SnapshotMark BEGIN and END identifies the marker type. SECTION is currently unused.

appVersion is an application version number that your application can set in the ClusteredServiceContainer, should it wish to. It is a semantic version that defaults to 0.0.1.

ClientSession¶

ClientSession {
    clusterSessionId  long      // its session id
    responseStreamId  int       // Egress streamId
    responseChannel   String    // Egress channel
    encodedPrincipal  byte[]    // from the SessionOpenEvent
}

Unlike the Consensus Module, the Clustered Service writes all of its ClientSessions to the snapshot.

ClusteredService¶

When taking a snapshot, the ClusteredServiceAgent writes its own state to a snapshotPublication, then asks the ClusteredService to continue, by writing application state in onTakeSnapshot().

    void onTakeSnapshot(ExclusivePublication snapshotPublication);

The opposite happens when loading the snapshot. This happens once, when the Cluster member starts.
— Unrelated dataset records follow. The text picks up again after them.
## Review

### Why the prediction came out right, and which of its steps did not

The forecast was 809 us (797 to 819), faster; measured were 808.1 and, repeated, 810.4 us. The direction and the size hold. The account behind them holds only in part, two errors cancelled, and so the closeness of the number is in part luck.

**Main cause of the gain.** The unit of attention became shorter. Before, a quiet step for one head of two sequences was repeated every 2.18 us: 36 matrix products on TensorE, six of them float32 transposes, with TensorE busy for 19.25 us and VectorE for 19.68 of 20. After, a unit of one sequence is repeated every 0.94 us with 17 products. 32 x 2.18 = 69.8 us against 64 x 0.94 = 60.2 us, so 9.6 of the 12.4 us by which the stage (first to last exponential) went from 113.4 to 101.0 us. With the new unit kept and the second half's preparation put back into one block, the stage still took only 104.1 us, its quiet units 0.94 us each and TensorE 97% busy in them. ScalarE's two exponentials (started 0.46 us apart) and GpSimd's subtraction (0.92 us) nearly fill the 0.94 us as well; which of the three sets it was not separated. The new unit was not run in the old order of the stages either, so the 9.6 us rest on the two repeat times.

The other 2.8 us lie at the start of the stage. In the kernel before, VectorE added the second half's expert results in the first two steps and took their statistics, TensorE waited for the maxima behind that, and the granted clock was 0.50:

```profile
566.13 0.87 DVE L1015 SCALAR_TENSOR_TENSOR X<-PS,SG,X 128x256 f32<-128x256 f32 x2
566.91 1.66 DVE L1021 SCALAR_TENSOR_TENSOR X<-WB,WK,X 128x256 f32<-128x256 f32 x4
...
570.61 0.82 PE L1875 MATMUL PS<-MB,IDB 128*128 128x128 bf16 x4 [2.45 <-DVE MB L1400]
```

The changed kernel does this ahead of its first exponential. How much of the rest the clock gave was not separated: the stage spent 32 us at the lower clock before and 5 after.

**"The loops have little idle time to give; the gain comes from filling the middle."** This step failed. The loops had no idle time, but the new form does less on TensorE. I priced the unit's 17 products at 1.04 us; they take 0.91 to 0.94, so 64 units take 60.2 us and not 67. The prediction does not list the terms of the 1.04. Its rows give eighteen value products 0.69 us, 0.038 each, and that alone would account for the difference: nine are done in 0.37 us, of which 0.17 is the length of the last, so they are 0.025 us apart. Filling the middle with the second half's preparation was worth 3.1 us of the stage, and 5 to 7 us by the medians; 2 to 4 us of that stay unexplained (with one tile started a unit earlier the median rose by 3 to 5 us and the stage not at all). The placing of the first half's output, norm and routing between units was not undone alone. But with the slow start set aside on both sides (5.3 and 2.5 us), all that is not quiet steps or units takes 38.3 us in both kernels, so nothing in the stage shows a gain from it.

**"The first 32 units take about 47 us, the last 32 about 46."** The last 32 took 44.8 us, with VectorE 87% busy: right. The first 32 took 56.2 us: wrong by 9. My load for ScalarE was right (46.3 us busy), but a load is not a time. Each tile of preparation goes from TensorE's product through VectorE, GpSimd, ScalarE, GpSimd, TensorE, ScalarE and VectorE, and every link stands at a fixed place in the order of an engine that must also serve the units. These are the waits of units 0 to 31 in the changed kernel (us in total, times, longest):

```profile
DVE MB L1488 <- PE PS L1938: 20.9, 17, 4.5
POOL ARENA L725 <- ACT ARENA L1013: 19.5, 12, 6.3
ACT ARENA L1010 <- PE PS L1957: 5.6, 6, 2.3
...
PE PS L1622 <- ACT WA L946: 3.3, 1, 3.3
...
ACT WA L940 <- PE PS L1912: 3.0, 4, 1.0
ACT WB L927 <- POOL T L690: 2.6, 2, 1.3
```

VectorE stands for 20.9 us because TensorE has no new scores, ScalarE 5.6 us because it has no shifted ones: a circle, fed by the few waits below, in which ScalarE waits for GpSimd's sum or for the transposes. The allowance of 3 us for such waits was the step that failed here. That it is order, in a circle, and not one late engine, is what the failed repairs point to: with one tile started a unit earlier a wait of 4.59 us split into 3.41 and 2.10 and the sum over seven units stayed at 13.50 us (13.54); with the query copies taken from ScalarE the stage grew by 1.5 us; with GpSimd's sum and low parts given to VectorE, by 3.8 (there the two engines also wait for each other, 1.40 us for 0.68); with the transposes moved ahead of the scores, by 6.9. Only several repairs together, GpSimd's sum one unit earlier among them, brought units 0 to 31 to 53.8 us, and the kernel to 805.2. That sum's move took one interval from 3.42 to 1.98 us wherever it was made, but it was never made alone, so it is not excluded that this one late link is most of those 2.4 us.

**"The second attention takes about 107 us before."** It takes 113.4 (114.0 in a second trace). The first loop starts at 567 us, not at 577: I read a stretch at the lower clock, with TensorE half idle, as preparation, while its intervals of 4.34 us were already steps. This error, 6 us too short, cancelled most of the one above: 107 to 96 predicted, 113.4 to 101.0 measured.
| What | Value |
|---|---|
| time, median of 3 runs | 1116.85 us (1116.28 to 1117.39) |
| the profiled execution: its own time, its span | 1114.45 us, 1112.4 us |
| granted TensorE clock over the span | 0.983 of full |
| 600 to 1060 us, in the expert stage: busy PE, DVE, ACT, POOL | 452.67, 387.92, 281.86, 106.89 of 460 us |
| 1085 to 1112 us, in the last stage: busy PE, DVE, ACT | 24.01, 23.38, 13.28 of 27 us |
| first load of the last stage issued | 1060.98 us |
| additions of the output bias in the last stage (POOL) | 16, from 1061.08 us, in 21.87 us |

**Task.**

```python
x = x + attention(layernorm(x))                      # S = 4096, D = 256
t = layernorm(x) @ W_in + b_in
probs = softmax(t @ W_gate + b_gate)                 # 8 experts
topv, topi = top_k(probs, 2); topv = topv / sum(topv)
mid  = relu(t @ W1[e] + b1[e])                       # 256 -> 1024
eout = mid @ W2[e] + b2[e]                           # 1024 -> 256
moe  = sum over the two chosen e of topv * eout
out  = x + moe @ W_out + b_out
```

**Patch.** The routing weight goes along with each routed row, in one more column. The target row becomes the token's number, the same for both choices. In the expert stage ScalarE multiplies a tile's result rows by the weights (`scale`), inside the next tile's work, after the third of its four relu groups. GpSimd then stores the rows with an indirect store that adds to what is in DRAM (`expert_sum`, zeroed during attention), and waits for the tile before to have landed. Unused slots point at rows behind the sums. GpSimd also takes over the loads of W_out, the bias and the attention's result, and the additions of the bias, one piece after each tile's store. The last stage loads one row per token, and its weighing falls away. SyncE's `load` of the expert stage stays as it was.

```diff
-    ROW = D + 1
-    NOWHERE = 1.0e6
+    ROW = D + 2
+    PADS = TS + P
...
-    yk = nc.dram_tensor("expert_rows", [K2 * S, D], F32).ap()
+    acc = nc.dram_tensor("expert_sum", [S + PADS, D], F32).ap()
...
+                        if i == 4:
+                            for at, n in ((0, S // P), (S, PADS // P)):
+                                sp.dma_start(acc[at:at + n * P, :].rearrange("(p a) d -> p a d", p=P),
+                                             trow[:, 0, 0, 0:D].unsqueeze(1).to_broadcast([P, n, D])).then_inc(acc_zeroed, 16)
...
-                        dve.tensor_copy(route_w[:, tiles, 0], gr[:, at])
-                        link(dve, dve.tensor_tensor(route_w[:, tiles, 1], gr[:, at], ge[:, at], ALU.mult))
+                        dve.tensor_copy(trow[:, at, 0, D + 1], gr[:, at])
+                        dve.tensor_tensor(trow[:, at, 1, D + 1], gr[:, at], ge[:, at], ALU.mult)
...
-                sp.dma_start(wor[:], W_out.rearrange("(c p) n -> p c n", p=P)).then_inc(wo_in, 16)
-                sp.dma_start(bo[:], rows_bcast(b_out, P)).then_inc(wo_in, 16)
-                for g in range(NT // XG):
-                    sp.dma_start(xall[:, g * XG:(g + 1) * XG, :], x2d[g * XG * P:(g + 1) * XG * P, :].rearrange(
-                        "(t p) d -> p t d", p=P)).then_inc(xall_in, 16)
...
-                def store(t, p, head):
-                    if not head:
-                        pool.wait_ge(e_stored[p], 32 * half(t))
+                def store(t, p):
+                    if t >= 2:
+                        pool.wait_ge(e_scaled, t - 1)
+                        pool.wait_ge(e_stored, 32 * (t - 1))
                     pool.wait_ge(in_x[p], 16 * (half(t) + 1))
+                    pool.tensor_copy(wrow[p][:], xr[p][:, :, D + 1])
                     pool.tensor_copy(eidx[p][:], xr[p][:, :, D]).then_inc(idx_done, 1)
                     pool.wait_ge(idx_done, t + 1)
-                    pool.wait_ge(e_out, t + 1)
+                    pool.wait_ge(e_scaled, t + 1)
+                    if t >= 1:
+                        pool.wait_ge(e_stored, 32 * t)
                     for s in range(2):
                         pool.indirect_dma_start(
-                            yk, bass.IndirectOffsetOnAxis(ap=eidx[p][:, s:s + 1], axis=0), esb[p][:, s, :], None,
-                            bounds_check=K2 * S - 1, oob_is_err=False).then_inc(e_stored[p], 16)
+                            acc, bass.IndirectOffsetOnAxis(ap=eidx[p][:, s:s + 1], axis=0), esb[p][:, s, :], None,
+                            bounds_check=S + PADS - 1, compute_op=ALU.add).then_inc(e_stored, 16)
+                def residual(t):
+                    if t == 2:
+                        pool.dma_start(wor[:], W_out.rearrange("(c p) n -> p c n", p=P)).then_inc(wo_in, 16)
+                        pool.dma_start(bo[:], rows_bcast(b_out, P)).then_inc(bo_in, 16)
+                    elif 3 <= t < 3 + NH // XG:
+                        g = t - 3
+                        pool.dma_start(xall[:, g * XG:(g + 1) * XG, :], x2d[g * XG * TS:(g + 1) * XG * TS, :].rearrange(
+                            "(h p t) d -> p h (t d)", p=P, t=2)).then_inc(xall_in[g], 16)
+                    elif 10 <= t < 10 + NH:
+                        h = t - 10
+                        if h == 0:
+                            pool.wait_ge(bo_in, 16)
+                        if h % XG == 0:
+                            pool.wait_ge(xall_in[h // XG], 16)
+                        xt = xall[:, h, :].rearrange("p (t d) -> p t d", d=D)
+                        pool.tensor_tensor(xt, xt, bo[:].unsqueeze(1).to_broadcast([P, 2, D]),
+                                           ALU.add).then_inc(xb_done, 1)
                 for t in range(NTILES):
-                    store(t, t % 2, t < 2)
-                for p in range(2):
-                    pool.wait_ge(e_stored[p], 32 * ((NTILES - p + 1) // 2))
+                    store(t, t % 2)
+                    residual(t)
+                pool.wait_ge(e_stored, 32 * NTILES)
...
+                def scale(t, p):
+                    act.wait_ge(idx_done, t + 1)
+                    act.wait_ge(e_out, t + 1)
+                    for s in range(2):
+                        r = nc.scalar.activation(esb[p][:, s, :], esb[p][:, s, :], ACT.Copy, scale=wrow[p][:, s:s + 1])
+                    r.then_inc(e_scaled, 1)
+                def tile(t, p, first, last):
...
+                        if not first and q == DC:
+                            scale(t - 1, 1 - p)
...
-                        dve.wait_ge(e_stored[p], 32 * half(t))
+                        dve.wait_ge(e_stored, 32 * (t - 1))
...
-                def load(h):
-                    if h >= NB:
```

If there is a snapshot, the ClusteredServiceAgent starts by loading its state. When it calls onStart(), it passes the snapshotImage at the correct position for it to continue by loading its application state.

    void onStart(Cluster cluster, Image snapshotImage);

ClusteredService snapshot format¶

The ClusteredService is free to use whatever format it likes for snapshotting its state. It can use generated codecs like Aeron Cluster, or write a huge JSON string. Aeron Cluster doesn't care.

As a recommendation, what I have seen work best is to separate the application state from its snapshot representation. For example, the application may have a map of Accounts, keyed by accountId. If an Account contains its own accountId, there is no need to represent the map in the snapshot. Accounts can be written out in a list and the map can be rebuilt when the snapshot is loaded.

It is useful to have an explicit model for the snapshot representation, ideally something generated from a schema, like SBE. Then you can represent different versions of the objects in the snapshot. You might support versions 3 and 4 of an Account, so you can load an Account with version 3 and write it out to the next snapshot as version 4. Older versions can be deleted when they are no longer used.